DLB 320: Robert Penn Warren: A Documentary Volume (Dictionary of Literary Biography, 320)
Gale Research Inc, 2005
496 pp., 463.0
Selected Letters of Robert Penn Warren: Triumph and Transition, 1943-1952 (Southern Literary Studies)
Robert Penn Warren
LSU Press, 2005
520 pp., 49.95
Steven D. Ealy
I can show you what is left. After the pride, passion, agony, and bemused aspiration, what is left in our hands. Here are the scraps of newspaper, more than a century old, splotched and yellowed and huddled together in a library, like November leaves abandoned by the wind, damp, and leached out, back of the stables or in a fence corner of a vacant lot. Here are the diaries, the documents, and the letters, yellow too, bound in neat bundles with tape so stiffened and tired that it parts almost unresisting at your touch. Here are the records of what happened in that courtroom, all the words taken down. Here is the manuscript he himself wrote, day after day, as he waited in his cell, telling his story. The letters of his script lean forward in their haste. Haste toward what? The bold stroke of the quill catches on the rough paper, fails, resumes, moves on in its race against time, to leave time behind, or in its rush to meet Time at last at the devoted and appointed place. To whom was he writing, rising from his mire or leaning from his flame to tell his story? The answer is easy. He was writing for us.1
The opening paragraph of Robert Penn Warren's World Enough and Time: A Romantic Novel, places the two volumes here under review within a context that Warren spent his career as novelist and poet exploring: the interplay between history, memory, and truth—or, as Warren himself often wrote, Truth. Both of these volumes document Warren's drive to write, and provide convincing evidence that writing was Warren's life, for his waking hours were largely spent composing letters, plays, short stories, poems, novels, and critical essays both social and literary. But if we raise the question asked by the narrator of World Enough and Time—"To whom was he writing?"—we may find that the answer is not as simple as was that narrator's. Was Robert Penn Warren writing for us, or for himself? Warren was writing both for us and for himself, but not necessarily in that order. He regarded writing as both a means of discovery and a creative act—and for Warren the ultimate creation of the writer's writing is the construction of the author's own self.2
These two volumes are vastly different in intent and content. Volume 3 of the Selected Letters of Robert Penn Warren, even though under new editorship, continues the high standard set by William Bedford Clark in the first two volumes. Warren's letters, accompanied by annotations and the editors' connecting narrative, provide the best available intellectual biography of this complex man. In the period covered by this volume, Warren made his grand entrance on the national stage, but this phase of his life was not without its own internal tensions and disappointments. Warren's best-known work, the Pulitzer Prize-winning novel All the King's Men, was completed and published in 1946, and was made into an Academy Award-winning film which was released in 1949. Yet in early references to his novel-in-progress to his editor Lambert Davis, Warren worries that Number One, a novel just published by John Dos Passos, might preempt his yet unfinished work. Among the "transitions" traced through these letters is the dissolution of Warren's first marriage and his prolonged struggle over the question of whether he should leave teaching behind and commit himself totally to his writing career. Two major themes emerge from the third volume of Warren's letters: Warren's desire for conversation with his friends and colleagues and, in his words, his "prowling in backwashes of American history." This "prowling," combined with Warren's penchant for the melodramatic, provided the primary materials which were the inspiration for many of his poems and works of fiction.

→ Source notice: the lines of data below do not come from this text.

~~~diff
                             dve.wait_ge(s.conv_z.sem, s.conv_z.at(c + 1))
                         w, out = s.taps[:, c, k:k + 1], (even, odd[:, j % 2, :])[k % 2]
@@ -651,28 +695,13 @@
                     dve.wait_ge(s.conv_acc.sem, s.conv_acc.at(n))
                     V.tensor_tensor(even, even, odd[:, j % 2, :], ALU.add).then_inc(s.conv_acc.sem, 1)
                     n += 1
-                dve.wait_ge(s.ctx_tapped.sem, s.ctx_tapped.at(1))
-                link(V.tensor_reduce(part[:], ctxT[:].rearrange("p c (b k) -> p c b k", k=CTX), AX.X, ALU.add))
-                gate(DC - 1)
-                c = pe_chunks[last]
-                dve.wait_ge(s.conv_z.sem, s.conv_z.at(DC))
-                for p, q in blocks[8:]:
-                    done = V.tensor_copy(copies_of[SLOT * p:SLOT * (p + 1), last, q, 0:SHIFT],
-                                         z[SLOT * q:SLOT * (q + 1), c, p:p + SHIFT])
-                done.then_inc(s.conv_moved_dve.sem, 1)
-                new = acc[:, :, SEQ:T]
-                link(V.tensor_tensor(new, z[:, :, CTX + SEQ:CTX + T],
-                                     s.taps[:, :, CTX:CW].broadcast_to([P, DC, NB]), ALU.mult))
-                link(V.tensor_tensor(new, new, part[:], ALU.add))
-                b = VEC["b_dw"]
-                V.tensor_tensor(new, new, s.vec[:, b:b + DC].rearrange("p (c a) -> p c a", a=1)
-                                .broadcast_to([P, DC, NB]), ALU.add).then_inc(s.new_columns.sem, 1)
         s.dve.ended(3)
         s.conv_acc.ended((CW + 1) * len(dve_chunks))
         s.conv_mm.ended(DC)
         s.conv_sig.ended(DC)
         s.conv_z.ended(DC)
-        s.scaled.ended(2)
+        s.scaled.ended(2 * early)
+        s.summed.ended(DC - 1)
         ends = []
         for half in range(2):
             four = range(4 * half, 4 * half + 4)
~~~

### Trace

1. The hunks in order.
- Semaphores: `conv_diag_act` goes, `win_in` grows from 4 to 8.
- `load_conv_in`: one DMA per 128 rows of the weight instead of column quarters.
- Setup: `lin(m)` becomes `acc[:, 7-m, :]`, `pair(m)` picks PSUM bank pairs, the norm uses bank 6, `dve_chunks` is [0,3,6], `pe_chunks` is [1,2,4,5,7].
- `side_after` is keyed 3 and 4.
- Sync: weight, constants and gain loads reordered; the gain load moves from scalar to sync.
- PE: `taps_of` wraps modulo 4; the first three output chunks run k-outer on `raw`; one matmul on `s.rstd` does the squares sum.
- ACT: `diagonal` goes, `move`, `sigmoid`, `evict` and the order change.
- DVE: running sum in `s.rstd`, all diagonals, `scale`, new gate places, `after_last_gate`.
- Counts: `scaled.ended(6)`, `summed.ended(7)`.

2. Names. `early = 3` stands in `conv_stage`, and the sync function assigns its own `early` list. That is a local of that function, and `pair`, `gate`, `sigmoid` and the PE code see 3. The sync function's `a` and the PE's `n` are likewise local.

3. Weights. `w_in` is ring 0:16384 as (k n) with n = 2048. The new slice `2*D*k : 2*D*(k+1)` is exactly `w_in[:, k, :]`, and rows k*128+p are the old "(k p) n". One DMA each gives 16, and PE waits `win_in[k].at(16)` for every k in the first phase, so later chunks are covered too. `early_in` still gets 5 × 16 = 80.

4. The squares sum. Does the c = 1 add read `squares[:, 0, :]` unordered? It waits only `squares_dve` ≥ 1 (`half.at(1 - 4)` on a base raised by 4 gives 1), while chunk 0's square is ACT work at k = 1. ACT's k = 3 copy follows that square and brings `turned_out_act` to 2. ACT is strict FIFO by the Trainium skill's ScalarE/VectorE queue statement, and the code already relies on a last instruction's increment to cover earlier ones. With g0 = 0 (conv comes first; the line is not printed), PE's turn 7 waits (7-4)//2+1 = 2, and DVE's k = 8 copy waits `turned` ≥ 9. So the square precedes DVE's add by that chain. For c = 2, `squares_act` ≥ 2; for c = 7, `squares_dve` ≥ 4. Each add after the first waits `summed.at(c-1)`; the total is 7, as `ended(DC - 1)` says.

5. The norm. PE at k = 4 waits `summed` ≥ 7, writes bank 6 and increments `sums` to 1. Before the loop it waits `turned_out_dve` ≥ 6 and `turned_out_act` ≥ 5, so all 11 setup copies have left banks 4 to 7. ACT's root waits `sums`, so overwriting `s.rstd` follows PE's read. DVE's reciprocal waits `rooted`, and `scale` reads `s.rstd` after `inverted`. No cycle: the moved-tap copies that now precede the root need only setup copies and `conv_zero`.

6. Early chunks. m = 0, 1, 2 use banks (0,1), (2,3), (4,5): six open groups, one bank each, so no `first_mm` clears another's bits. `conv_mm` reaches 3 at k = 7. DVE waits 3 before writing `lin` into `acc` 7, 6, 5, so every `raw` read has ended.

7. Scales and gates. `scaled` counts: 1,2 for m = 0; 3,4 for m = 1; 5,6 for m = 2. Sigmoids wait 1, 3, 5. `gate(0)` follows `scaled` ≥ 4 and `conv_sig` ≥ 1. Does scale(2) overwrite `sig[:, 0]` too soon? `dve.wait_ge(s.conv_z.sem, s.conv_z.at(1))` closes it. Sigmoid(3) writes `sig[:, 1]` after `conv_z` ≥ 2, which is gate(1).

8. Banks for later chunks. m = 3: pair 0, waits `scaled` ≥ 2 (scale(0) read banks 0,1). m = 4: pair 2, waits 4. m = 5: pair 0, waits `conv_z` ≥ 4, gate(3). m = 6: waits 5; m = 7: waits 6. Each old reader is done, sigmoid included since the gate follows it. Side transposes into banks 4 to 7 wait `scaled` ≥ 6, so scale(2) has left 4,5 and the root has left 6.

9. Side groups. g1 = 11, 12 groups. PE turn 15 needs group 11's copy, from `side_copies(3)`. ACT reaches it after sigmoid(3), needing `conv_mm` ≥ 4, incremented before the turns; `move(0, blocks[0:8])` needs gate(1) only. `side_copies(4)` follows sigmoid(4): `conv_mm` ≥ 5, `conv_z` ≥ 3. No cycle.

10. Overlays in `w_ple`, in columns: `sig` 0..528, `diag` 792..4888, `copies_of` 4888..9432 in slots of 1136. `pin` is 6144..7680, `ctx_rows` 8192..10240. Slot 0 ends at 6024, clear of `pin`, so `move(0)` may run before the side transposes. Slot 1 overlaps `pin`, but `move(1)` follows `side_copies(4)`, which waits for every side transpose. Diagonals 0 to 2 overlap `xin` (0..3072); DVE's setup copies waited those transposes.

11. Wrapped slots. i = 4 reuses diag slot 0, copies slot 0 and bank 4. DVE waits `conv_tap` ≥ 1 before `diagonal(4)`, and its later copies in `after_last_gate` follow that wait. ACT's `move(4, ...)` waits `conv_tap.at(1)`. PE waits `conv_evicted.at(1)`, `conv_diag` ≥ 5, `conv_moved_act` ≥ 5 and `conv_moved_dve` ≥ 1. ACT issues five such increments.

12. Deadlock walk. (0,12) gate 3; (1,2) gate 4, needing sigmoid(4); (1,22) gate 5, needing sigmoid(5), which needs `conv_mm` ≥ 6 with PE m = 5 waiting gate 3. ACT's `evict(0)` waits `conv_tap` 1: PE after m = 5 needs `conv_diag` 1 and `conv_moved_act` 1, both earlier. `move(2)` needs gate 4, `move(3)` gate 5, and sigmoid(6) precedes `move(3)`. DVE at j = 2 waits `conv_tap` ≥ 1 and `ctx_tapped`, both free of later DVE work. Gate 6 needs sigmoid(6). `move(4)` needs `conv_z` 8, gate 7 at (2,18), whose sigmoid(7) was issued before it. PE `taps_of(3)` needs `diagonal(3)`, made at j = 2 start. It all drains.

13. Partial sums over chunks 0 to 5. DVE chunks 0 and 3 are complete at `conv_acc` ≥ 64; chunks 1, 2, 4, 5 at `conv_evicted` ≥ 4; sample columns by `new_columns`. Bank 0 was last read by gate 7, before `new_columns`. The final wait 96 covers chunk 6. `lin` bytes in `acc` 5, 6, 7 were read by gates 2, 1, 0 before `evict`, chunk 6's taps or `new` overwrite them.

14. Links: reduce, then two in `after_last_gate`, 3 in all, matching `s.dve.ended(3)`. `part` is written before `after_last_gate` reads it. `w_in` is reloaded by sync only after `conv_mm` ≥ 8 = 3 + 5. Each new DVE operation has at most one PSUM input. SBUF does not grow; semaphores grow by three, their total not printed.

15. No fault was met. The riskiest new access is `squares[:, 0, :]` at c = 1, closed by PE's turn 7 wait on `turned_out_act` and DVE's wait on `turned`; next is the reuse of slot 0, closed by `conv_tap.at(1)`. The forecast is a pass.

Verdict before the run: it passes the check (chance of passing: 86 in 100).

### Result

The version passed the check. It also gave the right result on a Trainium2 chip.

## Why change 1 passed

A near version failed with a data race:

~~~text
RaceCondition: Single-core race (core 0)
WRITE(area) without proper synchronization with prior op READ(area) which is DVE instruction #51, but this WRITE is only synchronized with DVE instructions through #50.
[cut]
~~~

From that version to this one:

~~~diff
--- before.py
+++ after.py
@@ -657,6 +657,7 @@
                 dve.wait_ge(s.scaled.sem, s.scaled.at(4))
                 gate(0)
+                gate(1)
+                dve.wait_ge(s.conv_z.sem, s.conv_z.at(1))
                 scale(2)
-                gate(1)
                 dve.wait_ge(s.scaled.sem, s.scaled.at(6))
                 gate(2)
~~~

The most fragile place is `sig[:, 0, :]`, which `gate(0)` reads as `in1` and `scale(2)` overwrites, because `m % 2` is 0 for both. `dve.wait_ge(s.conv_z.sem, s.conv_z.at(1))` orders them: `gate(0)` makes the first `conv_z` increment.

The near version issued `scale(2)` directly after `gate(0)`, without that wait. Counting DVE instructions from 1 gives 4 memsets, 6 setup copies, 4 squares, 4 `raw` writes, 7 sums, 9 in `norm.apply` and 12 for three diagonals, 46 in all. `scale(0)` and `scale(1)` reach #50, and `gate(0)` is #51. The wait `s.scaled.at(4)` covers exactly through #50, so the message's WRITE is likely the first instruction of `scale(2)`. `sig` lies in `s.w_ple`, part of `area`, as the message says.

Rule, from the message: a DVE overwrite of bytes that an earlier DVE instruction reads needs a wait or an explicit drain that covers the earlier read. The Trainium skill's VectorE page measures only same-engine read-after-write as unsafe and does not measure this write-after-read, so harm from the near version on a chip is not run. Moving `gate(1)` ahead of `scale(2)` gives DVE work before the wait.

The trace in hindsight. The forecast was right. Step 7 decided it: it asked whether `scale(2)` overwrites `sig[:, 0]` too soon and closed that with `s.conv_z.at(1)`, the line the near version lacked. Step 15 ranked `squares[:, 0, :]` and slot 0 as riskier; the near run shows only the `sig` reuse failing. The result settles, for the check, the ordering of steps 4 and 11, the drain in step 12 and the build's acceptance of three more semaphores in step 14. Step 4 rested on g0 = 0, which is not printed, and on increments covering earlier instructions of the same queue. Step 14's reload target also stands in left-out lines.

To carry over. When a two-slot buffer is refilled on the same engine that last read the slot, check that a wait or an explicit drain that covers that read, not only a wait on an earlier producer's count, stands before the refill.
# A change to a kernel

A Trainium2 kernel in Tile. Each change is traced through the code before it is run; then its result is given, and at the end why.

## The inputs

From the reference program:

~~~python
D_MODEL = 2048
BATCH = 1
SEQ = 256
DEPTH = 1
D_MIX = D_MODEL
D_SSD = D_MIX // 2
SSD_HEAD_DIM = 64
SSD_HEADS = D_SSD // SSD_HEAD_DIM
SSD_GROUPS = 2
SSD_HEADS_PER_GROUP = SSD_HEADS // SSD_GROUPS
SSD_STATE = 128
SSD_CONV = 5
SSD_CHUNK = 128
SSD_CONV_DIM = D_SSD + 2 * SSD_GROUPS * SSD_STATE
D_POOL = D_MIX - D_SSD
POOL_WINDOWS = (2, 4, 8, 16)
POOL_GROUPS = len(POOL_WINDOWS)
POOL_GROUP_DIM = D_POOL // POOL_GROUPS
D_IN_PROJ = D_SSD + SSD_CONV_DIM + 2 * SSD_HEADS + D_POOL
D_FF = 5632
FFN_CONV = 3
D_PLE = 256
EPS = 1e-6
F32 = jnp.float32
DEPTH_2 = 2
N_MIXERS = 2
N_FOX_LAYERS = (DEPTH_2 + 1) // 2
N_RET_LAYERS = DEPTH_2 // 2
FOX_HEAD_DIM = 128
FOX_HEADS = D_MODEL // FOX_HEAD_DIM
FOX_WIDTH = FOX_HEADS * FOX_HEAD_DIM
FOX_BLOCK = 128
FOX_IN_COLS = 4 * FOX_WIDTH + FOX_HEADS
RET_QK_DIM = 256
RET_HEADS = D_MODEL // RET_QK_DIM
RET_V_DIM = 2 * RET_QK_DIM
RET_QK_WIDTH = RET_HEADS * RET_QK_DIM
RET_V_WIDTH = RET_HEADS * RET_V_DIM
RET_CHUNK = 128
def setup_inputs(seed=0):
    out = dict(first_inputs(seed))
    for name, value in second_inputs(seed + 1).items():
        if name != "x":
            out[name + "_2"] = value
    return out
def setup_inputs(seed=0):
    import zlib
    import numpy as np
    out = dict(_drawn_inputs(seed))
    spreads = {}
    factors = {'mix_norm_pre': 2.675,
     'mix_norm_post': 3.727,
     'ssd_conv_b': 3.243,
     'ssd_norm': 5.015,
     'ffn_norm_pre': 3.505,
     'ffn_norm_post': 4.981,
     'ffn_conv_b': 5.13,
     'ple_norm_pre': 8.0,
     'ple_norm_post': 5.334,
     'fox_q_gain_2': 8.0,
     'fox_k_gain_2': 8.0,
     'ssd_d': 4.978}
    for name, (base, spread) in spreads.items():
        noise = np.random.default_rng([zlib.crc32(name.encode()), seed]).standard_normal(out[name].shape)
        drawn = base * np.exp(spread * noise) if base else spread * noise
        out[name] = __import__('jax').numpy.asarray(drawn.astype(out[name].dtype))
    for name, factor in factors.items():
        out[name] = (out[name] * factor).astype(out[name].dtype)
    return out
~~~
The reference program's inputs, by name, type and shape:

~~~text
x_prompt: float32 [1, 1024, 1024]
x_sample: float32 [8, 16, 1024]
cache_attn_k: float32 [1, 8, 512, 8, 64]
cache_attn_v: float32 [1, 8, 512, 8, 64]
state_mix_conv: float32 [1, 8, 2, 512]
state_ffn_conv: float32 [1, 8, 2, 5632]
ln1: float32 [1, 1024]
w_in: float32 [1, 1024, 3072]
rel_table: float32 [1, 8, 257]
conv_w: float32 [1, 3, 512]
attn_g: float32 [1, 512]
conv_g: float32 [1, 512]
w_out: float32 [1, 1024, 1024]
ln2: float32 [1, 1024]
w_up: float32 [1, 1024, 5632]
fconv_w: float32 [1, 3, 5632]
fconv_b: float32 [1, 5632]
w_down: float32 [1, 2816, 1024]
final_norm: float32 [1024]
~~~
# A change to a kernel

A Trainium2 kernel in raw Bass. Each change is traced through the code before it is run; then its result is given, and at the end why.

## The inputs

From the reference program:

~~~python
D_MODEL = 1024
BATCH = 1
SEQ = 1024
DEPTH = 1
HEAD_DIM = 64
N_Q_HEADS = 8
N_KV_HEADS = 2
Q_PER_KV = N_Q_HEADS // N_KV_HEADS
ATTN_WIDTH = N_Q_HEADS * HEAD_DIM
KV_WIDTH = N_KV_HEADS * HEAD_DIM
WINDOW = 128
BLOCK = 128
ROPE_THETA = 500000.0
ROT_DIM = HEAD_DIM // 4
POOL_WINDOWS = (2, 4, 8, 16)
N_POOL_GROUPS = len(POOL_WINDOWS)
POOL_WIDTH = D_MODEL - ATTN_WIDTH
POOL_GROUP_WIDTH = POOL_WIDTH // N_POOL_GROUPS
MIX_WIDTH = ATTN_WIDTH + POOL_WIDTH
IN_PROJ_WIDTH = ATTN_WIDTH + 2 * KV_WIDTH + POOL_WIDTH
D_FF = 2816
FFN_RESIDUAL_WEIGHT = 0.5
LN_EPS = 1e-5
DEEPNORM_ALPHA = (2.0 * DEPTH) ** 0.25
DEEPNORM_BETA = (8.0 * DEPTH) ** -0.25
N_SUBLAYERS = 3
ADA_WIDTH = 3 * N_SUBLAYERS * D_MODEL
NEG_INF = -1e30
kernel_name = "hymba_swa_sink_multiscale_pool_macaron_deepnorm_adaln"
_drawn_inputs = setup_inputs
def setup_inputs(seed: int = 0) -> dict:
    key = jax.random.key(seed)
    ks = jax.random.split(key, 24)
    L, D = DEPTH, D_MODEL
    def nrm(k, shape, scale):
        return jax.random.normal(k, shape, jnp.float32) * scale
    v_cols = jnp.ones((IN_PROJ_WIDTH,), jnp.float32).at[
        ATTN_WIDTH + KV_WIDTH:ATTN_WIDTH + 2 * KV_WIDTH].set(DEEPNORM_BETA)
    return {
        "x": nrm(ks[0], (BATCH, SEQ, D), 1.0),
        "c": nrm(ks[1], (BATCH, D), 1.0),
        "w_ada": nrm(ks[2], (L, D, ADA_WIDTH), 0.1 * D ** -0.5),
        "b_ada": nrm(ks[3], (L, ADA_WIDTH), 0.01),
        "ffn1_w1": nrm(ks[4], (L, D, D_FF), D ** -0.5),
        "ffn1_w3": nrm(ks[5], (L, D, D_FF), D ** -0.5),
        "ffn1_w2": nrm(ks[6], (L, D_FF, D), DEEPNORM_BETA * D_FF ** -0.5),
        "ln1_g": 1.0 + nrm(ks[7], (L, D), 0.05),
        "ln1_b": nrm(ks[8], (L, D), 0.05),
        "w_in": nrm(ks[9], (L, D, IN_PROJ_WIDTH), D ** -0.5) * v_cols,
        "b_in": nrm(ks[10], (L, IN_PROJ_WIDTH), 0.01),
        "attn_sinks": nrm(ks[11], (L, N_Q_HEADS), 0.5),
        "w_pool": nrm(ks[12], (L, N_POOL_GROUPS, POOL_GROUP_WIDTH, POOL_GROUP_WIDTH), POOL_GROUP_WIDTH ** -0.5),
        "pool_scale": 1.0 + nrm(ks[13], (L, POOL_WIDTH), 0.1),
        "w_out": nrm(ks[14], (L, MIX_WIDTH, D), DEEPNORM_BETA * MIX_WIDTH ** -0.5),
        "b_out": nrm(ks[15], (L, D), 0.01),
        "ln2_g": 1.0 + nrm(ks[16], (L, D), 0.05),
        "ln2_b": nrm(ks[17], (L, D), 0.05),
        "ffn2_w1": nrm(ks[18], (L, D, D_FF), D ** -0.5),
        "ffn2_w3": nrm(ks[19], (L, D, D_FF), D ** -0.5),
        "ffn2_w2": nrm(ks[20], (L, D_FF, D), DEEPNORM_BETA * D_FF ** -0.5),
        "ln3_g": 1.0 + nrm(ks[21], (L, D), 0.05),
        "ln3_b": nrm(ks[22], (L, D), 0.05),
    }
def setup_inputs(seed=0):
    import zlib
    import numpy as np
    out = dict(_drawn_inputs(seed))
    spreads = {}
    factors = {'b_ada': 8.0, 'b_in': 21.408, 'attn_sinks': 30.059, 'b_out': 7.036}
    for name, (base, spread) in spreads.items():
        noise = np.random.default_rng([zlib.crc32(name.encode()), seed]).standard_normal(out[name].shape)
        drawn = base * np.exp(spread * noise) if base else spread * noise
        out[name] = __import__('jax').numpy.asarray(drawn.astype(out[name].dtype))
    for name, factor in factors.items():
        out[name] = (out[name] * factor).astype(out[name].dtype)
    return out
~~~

The massive "documentary volume" edited by James A. Grimshaw, Jr., is equivalent to a trip to Grandma's attic, complete with a couple of footlockers full of interesting stuff—letters, memorabilia, report cards, and school assignments—collected over a lifetime. At one level this volume provides a convenient one-stop shopping trip for anyone interested in an overview of Warren's life and career, for it contains personal materials along with professional. At another level this volume helps to put Warren's career as novelist and poet into perspective, for the collection provides some balance in that it contains critical as well as favorable reviews of Warren's work.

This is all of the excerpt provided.